Quando Celeste Polanco acumulou 100 mil seguidores no TikTok, começou a pensar em dinheiro.

"Eu sabia que estava em posição de conseguir contratos com marcas", disse Polanco, de Brooklyn, que cria conteúdo sobre estilo de vida. "Mas não sabia nada sobre o lado comercial das coisas".

Por isso, Polanco, 30, ficou interessada quando um representante da Carter Agency, uma agência de talentos que representa criadores de vídeos para o TikTok, entrou em contato, em 2021. Ela gostou da energia que sentiu em Ben Popkin, um representante da agência, durante a primeira reunião entre eles, que aconteceu por vídeo.

"Eu o informei sobre os meus limites e sobre o valor que acreditava ter como influenciadora nova naquele espaço", disse Polanco, acrescentando que Popkin indicou que esse valor era mais alto do que ela imaginava.

Ela assinou um contrato.

As criadoras de conteúdo Content Riri Bichri e Celeste Polanco no Central Park, em Nova York - Casey Steffens - 21.jan.2023/The New York Times

A história de Polanco não é incomum, entre muitas das pessoas que abraçaram o TikTok nos últimos anos e se viram abençoadas pelo misterioso algoritmo que distribui os vídeos que elas produzem a um vasto número de usuários. O caminho da fama à fortuna na plataforma está sendo mapeado em tempo real, muitas vezes pelo próprio TikTok. A maioria dos usuários não ganha dinheiro; aqueles que ganham, tipicamente o fazem através da promoção de marcas e produtos. Agências de talentos podem ajudar a negociar esse tipo de contrato.

Agora, mais de um ano depois de assinar com a Carter Agency, Polanco diz que a empresa não pagou por diversos contratos que ela cumpriu enquanto trabalhava com a agência. De acordo com documentos fornecidos ao The New York Times, a Carter Agency negociou contratos em nome de Polanco no valor de pelo menos US$ 10 mil, e Polanco diz não ter recebido um centavo desse dinheiro. Polanco é só um exemplo entre as duas dúzias de criadores que relataram problemas semelhantes com a agência ao The New York Times, entre os quais retenção de dinheiro e sonegação de informações aos criadores sobre a tabela de preços da agência para os contratos com marcas.
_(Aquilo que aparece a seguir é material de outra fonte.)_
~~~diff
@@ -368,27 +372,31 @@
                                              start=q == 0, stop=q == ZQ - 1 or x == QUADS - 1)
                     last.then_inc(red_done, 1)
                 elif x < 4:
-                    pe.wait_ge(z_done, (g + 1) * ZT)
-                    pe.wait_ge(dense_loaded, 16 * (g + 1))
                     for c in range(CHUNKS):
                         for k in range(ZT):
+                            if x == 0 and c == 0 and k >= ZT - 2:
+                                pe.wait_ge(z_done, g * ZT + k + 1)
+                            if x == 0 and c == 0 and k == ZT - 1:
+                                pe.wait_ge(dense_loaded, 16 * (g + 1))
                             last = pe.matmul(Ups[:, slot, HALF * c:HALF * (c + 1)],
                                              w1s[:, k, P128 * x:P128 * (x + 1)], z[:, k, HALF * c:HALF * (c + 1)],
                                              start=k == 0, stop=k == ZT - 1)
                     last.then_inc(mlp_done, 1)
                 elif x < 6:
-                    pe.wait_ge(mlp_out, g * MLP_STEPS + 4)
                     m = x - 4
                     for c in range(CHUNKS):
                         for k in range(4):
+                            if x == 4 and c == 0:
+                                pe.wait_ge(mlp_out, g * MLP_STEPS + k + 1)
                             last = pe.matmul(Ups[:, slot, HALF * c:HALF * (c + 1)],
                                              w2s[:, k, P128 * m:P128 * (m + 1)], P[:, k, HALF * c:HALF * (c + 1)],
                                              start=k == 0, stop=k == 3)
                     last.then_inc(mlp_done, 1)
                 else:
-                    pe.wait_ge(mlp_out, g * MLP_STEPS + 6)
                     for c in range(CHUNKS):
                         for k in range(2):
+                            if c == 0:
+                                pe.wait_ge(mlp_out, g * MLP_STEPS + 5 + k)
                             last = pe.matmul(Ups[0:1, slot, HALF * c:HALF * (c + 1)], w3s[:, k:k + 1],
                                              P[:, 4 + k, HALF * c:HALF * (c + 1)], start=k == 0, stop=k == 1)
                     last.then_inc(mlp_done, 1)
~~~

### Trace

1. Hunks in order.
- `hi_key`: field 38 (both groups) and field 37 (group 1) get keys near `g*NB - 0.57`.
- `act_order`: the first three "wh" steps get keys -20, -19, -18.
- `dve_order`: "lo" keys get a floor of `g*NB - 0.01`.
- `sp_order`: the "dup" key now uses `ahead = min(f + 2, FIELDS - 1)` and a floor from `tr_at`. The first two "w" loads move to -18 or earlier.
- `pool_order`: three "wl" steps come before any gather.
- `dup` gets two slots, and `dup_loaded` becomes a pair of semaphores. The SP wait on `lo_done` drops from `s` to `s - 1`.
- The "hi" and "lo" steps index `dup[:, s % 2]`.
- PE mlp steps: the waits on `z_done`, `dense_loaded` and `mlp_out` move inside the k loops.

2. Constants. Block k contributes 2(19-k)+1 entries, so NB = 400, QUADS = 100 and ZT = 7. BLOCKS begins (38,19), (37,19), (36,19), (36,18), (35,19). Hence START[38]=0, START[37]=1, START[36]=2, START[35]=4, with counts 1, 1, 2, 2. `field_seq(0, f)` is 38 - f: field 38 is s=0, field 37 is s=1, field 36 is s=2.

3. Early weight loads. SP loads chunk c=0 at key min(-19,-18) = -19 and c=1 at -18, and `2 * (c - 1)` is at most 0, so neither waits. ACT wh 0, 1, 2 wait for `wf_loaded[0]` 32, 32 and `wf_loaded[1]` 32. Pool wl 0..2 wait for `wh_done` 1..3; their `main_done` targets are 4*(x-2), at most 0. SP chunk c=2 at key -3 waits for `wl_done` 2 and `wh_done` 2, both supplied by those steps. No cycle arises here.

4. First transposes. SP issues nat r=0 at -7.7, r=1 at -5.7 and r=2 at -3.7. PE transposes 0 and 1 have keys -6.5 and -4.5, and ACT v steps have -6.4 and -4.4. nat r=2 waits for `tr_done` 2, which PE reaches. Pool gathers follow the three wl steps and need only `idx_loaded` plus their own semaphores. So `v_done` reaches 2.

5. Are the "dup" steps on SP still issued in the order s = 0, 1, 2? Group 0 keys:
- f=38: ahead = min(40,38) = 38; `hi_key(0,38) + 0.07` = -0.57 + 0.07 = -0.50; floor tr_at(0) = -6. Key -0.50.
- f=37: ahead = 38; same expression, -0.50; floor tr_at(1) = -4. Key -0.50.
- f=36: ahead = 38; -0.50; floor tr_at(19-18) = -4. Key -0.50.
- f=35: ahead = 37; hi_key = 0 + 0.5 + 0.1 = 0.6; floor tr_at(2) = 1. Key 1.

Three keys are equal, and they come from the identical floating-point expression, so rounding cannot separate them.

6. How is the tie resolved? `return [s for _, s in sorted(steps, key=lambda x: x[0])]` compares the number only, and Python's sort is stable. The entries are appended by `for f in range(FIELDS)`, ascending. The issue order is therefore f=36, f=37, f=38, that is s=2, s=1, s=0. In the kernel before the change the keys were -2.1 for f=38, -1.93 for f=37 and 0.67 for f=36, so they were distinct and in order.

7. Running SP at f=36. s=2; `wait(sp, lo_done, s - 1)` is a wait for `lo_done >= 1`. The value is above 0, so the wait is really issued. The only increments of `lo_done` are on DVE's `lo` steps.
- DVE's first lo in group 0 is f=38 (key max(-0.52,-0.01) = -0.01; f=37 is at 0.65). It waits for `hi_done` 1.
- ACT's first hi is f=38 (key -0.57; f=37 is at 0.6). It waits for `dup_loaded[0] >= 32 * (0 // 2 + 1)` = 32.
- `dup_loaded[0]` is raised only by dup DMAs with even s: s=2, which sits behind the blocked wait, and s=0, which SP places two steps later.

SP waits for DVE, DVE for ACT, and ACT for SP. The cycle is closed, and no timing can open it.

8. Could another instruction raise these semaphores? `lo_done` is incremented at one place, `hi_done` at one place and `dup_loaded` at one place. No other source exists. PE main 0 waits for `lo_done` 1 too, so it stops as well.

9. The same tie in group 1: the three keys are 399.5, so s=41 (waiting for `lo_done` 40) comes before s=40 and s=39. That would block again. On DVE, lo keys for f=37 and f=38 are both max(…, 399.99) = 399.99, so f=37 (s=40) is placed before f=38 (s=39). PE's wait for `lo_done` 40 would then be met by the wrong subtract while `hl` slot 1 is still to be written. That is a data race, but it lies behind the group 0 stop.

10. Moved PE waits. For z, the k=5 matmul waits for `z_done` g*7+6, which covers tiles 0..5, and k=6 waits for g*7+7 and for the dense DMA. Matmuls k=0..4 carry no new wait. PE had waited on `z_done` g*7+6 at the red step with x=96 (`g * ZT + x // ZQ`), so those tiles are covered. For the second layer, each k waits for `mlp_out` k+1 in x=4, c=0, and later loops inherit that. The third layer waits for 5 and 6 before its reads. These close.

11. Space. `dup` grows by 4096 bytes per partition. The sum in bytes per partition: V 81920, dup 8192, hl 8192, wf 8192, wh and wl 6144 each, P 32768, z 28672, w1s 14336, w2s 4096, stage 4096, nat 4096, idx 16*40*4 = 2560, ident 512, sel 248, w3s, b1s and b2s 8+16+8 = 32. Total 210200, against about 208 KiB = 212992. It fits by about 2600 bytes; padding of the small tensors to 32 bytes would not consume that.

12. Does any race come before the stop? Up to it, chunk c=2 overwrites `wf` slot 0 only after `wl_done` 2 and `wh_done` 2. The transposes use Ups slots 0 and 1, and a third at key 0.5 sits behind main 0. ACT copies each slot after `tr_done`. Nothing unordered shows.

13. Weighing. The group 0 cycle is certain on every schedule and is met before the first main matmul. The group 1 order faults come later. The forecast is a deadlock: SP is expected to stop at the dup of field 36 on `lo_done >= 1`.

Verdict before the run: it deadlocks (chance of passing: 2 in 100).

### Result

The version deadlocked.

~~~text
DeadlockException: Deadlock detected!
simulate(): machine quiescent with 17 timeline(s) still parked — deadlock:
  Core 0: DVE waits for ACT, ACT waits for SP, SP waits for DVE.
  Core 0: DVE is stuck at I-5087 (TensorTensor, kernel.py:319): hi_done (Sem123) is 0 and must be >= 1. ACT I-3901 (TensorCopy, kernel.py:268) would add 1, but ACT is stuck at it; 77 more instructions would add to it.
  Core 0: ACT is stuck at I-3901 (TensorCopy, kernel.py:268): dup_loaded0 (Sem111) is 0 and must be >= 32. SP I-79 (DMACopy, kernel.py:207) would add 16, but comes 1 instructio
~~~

O jornal tentou contatar a Carter Agency por email, mensagens de texto e telefone, em busca de sua resposta a essas acusações, mas a agência não respondeu.
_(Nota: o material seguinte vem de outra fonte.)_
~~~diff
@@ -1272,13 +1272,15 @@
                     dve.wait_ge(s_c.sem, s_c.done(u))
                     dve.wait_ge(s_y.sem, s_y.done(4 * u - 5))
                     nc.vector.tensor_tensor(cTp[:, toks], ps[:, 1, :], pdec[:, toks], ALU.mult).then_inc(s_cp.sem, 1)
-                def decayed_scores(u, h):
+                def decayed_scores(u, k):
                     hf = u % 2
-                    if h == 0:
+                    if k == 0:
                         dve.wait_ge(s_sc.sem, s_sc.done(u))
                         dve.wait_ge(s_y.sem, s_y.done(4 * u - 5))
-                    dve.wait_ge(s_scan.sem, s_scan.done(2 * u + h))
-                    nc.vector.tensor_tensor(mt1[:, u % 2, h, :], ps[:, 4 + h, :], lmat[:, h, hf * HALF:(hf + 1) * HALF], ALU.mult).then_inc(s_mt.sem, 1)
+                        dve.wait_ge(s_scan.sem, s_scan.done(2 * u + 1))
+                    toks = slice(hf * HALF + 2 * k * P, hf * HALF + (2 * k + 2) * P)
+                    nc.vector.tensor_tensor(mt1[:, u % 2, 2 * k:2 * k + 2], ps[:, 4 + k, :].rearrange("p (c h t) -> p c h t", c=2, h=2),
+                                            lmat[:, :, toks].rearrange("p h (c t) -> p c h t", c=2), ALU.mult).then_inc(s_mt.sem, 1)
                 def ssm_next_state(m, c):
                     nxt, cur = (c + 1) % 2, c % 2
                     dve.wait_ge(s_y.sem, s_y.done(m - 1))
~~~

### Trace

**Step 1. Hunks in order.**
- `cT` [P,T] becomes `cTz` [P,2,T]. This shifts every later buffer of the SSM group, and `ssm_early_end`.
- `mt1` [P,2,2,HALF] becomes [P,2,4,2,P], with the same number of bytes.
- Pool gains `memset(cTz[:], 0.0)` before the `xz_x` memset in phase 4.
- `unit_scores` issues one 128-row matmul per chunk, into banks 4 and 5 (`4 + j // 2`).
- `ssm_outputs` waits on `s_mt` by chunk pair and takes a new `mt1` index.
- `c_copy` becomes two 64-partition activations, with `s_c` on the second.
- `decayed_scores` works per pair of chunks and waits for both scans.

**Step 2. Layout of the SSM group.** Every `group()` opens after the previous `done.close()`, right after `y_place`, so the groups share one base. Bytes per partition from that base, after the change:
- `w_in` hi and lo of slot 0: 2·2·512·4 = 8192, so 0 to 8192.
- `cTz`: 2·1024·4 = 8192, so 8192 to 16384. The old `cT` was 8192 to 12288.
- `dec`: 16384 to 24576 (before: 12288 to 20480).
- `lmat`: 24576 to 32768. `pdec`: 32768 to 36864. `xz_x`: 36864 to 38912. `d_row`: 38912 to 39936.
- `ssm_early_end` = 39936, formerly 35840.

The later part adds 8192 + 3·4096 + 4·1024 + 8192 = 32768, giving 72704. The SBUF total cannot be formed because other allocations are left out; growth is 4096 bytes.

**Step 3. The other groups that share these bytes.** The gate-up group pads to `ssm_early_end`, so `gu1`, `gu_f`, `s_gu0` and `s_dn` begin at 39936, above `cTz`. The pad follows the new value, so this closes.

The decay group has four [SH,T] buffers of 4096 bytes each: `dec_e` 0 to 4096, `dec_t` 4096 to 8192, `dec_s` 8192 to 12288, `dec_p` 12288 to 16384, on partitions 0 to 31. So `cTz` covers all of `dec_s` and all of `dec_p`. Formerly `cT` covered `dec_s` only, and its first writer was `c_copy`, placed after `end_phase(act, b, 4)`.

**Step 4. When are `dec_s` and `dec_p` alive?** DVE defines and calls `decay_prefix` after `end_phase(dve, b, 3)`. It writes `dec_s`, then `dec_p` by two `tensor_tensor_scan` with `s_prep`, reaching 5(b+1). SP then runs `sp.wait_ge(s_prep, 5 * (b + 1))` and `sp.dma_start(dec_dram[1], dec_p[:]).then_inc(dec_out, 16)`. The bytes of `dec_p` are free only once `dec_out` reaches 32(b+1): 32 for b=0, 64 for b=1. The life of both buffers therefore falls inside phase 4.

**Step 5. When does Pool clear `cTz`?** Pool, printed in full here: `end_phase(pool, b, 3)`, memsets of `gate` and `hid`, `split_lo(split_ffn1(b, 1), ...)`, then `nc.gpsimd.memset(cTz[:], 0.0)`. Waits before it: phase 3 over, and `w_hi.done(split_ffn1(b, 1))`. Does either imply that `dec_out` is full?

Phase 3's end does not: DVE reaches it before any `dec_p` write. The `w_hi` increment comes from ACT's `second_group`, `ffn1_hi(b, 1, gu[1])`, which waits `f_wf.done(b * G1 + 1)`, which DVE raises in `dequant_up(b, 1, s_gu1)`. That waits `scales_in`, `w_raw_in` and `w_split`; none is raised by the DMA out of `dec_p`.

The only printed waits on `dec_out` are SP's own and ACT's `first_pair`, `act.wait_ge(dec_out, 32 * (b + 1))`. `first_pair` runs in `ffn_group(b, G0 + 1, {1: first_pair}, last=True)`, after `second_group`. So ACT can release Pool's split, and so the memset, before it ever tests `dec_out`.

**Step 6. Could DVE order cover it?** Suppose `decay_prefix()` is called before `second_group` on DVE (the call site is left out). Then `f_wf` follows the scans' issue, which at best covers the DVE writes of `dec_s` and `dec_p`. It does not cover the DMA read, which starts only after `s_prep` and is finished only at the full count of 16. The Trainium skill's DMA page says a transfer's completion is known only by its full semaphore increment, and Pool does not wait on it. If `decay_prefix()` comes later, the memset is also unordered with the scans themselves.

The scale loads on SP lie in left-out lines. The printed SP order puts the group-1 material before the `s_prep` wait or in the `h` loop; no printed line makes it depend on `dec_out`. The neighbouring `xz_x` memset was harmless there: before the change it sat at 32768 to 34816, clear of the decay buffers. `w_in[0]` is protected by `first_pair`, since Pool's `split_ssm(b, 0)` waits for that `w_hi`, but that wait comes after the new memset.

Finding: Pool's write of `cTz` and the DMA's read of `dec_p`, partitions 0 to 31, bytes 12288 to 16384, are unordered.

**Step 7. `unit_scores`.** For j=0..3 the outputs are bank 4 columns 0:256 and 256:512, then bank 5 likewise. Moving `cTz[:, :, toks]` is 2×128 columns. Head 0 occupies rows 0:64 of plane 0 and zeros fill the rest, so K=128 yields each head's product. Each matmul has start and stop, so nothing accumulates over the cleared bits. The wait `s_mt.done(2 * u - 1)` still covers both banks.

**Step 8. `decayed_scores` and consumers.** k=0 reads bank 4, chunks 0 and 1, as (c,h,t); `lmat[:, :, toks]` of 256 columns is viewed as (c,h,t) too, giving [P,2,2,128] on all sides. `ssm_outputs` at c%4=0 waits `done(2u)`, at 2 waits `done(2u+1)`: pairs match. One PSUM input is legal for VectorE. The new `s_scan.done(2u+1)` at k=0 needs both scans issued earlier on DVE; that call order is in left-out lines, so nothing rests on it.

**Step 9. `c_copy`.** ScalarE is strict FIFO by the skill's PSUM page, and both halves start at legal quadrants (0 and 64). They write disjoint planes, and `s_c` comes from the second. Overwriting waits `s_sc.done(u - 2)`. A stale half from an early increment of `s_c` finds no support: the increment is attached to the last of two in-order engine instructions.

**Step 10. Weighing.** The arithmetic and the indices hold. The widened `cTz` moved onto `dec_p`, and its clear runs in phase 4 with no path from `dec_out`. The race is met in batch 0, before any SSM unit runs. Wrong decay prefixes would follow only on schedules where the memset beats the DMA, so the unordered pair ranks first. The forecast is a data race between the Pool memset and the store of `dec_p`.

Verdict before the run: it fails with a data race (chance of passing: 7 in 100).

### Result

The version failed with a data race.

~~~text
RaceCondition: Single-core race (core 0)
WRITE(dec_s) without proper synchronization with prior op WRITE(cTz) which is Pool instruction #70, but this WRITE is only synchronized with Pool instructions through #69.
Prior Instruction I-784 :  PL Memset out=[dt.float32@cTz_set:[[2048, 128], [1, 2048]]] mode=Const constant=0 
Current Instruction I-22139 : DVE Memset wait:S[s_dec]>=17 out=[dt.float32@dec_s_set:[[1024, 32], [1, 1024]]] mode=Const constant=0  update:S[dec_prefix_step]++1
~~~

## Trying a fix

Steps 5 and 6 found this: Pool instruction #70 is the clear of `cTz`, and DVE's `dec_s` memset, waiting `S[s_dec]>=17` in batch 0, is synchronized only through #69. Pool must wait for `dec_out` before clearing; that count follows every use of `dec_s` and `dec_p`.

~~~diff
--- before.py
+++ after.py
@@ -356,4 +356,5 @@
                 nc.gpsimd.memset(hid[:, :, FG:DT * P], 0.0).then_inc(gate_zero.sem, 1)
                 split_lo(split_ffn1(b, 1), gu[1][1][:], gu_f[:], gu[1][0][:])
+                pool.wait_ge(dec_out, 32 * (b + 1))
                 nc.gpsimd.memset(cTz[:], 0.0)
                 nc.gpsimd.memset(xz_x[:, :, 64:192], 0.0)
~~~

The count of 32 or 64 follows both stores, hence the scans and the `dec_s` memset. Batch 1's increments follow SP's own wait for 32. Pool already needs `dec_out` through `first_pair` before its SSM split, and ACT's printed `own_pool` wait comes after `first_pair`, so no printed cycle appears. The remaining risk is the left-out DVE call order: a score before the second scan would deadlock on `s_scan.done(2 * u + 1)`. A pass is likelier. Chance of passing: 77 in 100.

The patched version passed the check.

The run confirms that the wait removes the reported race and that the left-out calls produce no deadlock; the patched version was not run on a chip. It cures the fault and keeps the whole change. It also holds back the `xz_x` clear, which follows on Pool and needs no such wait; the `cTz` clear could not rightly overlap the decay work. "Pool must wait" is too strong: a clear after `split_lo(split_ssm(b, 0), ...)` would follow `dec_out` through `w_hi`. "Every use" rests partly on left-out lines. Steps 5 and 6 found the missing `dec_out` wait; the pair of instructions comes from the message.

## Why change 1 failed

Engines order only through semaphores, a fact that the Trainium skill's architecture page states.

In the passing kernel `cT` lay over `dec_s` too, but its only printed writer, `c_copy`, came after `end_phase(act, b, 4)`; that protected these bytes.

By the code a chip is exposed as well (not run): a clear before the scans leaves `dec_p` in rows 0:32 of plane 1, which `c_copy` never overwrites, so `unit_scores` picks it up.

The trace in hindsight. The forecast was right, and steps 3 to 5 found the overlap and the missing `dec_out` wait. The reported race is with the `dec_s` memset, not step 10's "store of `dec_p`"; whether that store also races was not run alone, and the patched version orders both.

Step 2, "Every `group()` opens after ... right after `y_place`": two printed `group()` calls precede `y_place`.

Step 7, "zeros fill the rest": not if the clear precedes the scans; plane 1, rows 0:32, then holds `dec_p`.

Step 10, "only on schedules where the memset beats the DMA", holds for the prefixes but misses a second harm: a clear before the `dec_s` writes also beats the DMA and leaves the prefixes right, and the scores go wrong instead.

Niké Ojekunle foi uma das primeiras criadoras a falar sobre a agência, no TikTok e no podcast "Women in Influencer Marketing", em novembro.

No TikTok, Ojekunle acusou a agência de afirmar representá-la quando esta estava tentando fechar contrato com outro criador. Ela disse que nunca assinou contratos com qualquer empresário, em seus dez anos no ramo como influenciadora.

Das pegadinhas ao lucro

A Carter Agency foi fundada por Josh Popkin, que trabalhava com seu irmão, Ben Popkin, e um punhado de outros empresários. Eles representavam dezenas de criadores de vídeos para o TikTok, e uma versão arquivada do site da agência, que saiu do ar mais tarde, menciona uma lista de "parceiros estratégicos" que inclui Netflix, Amazon, McDonald's e NFL. (Um representante da Amazon negou que a empresa tivesse sido "parceira estratégica" da agência em qualquer momento. As demais empresas não responderam a pedidos de comentários.)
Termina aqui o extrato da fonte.